■ WHAT YOU SHOULD DO:
State the number of lines that hold "moving" in the records below, with no other words.

■ SUPPLIED DATA:
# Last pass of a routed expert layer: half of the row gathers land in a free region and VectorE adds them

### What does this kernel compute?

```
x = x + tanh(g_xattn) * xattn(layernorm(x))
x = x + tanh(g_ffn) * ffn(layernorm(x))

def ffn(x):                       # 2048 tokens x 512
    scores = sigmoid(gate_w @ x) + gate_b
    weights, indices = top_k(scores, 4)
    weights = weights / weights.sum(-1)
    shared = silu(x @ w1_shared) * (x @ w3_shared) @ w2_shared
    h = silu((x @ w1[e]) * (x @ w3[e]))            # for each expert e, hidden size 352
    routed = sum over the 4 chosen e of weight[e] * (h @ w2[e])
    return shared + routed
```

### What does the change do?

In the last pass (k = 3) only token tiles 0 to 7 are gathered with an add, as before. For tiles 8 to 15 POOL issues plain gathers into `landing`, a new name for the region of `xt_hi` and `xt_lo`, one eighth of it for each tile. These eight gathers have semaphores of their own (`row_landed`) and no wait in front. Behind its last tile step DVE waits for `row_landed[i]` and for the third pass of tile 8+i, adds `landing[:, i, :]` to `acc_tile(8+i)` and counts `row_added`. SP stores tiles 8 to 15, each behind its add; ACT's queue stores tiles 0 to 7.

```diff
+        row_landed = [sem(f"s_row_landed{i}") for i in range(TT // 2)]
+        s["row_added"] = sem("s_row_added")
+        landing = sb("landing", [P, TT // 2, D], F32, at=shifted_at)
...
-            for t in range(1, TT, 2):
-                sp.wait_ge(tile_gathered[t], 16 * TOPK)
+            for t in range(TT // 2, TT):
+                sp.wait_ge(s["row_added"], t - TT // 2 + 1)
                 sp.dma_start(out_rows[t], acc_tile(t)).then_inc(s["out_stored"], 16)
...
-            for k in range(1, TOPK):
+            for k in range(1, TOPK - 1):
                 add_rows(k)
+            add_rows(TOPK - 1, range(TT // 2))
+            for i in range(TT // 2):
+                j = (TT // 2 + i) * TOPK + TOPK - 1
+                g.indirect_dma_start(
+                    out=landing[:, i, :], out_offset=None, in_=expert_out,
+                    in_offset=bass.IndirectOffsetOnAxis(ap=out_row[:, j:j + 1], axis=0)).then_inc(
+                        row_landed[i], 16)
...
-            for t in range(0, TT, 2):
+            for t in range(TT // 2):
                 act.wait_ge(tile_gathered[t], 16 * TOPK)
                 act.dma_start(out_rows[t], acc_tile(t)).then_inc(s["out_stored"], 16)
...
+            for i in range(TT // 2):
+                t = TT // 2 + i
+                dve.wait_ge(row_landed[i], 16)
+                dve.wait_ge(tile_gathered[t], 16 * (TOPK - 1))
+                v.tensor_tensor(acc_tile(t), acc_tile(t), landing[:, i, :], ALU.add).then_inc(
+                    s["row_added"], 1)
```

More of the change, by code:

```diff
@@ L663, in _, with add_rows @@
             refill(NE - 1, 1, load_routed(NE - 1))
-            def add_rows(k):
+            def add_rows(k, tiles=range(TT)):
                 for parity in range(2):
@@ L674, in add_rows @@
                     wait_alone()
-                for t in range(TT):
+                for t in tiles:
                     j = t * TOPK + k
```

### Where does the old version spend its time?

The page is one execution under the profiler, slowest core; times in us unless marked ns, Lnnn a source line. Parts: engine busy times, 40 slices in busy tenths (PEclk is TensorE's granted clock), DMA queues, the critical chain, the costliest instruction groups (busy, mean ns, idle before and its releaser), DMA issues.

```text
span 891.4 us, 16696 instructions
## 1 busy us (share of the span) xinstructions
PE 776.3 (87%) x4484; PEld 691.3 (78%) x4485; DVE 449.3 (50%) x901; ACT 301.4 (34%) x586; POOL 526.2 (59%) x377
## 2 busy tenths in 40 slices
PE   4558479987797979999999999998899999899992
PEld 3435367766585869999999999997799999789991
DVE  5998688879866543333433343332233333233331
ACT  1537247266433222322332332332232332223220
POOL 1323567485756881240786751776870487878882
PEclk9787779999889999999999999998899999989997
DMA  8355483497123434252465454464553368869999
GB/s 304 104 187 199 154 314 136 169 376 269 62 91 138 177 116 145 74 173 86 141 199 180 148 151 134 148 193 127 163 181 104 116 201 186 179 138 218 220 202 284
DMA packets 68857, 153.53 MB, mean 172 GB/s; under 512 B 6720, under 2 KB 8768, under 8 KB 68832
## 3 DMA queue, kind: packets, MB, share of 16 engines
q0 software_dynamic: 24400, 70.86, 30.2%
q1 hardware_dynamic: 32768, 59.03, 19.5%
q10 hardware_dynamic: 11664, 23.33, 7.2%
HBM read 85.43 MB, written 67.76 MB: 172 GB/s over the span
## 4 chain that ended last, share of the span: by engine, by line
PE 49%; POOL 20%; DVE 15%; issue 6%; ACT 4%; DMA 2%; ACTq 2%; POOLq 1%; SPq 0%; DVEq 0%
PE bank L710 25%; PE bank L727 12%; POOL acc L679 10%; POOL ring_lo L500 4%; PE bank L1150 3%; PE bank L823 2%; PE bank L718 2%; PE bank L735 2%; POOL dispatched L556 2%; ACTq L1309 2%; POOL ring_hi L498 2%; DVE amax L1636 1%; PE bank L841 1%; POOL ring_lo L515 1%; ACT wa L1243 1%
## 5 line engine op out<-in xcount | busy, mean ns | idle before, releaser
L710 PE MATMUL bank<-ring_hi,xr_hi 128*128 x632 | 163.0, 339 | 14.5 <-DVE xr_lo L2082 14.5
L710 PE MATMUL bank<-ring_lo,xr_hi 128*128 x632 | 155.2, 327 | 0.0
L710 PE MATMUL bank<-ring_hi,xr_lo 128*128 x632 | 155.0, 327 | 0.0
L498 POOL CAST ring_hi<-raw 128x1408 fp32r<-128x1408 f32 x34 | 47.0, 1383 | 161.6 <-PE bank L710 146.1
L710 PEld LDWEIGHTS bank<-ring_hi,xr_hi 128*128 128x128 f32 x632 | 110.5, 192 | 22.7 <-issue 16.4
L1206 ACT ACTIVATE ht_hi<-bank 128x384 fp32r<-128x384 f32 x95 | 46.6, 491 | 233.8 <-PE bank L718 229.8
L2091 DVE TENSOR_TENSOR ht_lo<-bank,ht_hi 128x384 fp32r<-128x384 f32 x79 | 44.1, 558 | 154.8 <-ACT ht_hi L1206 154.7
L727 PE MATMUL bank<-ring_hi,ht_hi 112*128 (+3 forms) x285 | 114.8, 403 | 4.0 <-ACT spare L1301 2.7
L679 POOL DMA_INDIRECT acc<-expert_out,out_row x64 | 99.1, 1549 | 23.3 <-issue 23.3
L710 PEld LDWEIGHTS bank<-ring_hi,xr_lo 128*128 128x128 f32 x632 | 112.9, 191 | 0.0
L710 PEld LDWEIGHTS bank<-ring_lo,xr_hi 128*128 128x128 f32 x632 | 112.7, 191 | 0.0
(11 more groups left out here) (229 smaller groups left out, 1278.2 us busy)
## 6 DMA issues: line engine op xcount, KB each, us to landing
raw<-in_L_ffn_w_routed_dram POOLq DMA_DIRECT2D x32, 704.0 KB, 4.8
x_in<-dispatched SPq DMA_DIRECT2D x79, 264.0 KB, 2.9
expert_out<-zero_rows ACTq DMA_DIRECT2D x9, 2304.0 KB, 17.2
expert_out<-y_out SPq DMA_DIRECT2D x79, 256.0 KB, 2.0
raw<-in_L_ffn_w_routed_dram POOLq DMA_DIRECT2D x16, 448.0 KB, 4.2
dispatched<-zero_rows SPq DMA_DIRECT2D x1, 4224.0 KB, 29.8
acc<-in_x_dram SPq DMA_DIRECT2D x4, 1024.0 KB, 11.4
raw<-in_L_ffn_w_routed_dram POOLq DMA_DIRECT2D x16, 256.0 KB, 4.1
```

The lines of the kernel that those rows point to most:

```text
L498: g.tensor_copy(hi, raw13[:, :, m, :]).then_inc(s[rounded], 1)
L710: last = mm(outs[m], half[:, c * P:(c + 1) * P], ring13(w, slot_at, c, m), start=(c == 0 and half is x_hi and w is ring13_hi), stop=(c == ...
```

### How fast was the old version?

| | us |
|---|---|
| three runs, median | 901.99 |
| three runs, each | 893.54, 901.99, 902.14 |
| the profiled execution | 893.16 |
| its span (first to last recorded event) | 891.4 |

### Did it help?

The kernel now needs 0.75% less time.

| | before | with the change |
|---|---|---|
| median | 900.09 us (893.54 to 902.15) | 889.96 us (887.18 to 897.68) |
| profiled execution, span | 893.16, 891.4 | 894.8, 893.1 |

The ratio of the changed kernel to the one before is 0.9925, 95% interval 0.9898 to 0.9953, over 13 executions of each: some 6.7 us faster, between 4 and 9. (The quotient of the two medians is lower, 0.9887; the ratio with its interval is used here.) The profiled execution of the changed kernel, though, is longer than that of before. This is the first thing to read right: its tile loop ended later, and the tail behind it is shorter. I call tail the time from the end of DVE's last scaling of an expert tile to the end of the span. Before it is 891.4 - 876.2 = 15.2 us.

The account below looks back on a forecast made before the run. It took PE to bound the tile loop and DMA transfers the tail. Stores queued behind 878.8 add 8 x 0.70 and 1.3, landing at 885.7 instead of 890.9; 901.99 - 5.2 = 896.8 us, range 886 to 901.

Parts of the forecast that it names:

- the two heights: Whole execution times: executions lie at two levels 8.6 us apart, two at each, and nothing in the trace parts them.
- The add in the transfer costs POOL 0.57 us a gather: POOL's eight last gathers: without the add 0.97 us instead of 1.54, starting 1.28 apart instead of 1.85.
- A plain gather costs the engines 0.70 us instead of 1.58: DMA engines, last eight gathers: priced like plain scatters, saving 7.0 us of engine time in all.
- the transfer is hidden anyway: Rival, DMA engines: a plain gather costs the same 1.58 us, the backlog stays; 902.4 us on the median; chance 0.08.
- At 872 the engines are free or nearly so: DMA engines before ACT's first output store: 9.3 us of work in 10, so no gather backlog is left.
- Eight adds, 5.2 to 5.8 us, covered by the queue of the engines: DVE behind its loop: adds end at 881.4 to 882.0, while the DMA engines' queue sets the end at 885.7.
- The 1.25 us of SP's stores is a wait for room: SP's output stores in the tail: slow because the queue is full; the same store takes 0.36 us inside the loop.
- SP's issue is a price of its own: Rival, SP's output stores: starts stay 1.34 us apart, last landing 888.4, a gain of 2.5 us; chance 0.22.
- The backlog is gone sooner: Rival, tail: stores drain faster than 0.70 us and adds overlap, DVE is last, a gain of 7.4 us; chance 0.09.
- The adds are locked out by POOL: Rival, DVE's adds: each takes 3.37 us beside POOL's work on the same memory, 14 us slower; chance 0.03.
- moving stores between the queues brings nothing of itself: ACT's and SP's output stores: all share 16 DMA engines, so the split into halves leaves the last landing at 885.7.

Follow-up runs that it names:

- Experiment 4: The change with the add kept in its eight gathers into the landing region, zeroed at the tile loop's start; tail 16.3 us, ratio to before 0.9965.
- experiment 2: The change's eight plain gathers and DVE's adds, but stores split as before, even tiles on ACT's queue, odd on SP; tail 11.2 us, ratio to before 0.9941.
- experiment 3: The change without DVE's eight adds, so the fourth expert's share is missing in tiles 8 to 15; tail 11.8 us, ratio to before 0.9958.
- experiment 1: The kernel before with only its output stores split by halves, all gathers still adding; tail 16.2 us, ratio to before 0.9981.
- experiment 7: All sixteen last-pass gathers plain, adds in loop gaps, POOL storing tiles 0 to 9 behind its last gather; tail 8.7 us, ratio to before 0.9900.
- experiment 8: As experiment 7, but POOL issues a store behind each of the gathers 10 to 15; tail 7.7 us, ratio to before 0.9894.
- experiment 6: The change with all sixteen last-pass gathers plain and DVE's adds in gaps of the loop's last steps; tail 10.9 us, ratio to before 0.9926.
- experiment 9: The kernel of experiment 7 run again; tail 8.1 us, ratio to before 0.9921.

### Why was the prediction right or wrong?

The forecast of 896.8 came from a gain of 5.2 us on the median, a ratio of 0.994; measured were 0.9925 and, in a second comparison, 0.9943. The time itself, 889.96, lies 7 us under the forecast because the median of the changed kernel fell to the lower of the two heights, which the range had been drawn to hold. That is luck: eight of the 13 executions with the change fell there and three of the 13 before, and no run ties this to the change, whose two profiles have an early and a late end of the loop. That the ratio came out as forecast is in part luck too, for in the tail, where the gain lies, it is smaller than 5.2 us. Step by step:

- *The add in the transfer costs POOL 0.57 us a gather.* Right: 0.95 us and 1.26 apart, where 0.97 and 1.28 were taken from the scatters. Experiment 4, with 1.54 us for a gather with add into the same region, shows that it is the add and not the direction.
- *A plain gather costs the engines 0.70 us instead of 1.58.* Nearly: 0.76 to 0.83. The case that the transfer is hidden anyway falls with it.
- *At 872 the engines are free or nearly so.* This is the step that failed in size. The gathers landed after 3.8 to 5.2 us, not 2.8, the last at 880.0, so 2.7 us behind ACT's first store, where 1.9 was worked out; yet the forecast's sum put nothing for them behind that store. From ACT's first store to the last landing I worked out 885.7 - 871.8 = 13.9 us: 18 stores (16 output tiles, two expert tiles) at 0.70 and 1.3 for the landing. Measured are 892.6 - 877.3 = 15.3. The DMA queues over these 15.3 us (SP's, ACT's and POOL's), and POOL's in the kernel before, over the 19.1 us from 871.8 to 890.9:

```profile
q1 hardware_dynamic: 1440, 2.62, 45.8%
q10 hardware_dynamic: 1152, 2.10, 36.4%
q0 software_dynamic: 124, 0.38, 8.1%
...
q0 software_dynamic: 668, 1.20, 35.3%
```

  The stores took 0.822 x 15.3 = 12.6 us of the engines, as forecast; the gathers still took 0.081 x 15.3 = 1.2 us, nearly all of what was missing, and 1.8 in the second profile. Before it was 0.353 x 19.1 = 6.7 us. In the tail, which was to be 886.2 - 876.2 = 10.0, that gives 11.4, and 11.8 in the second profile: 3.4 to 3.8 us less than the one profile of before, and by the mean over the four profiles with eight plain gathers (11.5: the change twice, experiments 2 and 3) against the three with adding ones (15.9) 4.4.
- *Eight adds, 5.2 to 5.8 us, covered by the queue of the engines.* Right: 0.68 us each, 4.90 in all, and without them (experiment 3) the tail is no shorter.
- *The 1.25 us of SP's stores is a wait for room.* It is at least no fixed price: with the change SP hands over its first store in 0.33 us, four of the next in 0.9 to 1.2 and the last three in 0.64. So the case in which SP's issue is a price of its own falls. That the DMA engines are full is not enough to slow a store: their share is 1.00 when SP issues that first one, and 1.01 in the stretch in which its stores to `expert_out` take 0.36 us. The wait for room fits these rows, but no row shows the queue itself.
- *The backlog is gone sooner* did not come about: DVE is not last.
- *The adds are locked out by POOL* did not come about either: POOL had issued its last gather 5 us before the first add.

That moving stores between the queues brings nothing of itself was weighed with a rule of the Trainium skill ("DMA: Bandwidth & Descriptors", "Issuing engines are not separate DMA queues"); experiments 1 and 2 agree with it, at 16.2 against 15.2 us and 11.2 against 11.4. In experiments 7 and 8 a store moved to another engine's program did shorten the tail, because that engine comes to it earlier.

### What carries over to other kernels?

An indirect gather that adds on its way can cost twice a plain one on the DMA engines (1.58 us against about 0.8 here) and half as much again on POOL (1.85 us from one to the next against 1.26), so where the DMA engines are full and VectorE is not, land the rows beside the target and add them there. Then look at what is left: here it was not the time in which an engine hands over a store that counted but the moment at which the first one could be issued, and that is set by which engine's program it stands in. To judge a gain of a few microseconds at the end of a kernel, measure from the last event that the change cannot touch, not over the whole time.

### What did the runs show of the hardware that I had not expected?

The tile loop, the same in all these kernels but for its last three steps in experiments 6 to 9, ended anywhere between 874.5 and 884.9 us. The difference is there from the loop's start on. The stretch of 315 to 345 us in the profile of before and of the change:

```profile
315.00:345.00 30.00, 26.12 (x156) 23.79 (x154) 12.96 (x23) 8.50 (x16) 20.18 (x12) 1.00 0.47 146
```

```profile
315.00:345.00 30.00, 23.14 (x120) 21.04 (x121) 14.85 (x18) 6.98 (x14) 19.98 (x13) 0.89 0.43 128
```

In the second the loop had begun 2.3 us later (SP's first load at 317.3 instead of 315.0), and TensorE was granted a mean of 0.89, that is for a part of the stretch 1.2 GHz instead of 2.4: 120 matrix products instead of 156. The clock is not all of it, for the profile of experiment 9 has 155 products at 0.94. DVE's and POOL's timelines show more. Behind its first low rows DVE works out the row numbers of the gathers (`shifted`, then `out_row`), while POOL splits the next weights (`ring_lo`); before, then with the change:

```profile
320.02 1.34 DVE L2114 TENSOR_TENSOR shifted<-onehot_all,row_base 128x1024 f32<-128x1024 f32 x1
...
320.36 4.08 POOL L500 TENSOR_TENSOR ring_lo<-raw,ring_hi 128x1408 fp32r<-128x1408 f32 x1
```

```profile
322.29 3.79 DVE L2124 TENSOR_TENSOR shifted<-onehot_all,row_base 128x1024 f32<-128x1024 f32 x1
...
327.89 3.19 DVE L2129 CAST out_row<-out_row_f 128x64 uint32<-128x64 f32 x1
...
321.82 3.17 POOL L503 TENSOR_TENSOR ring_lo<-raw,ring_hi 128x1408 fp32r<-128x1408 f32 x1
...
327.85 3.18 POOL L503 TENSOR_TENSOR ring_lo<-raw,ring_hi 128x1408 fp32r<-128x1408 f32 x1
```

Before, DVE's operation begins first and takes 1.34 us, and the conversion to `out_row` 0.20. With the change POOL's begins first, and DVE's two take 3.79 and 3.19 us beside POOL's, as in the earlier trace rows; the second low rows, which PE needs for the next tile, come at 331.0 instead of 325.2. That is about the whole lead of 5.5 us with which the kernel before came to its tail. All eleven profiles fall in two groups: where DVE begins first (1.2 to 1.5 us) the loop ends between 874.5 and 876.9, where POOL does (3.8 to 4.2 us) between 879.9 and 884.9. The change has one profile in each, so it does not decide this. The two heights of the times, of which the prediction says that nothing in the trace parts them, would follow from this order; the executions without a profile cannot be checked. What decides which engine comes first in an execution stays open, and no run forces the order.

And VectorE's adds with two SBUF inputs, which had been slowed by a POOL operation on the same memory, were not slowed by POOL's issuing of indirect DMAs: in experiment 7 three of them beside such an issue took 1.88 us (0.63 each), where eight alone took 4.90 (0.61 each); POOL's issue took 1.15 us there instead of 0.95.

■ OUTPUT BELOW:
2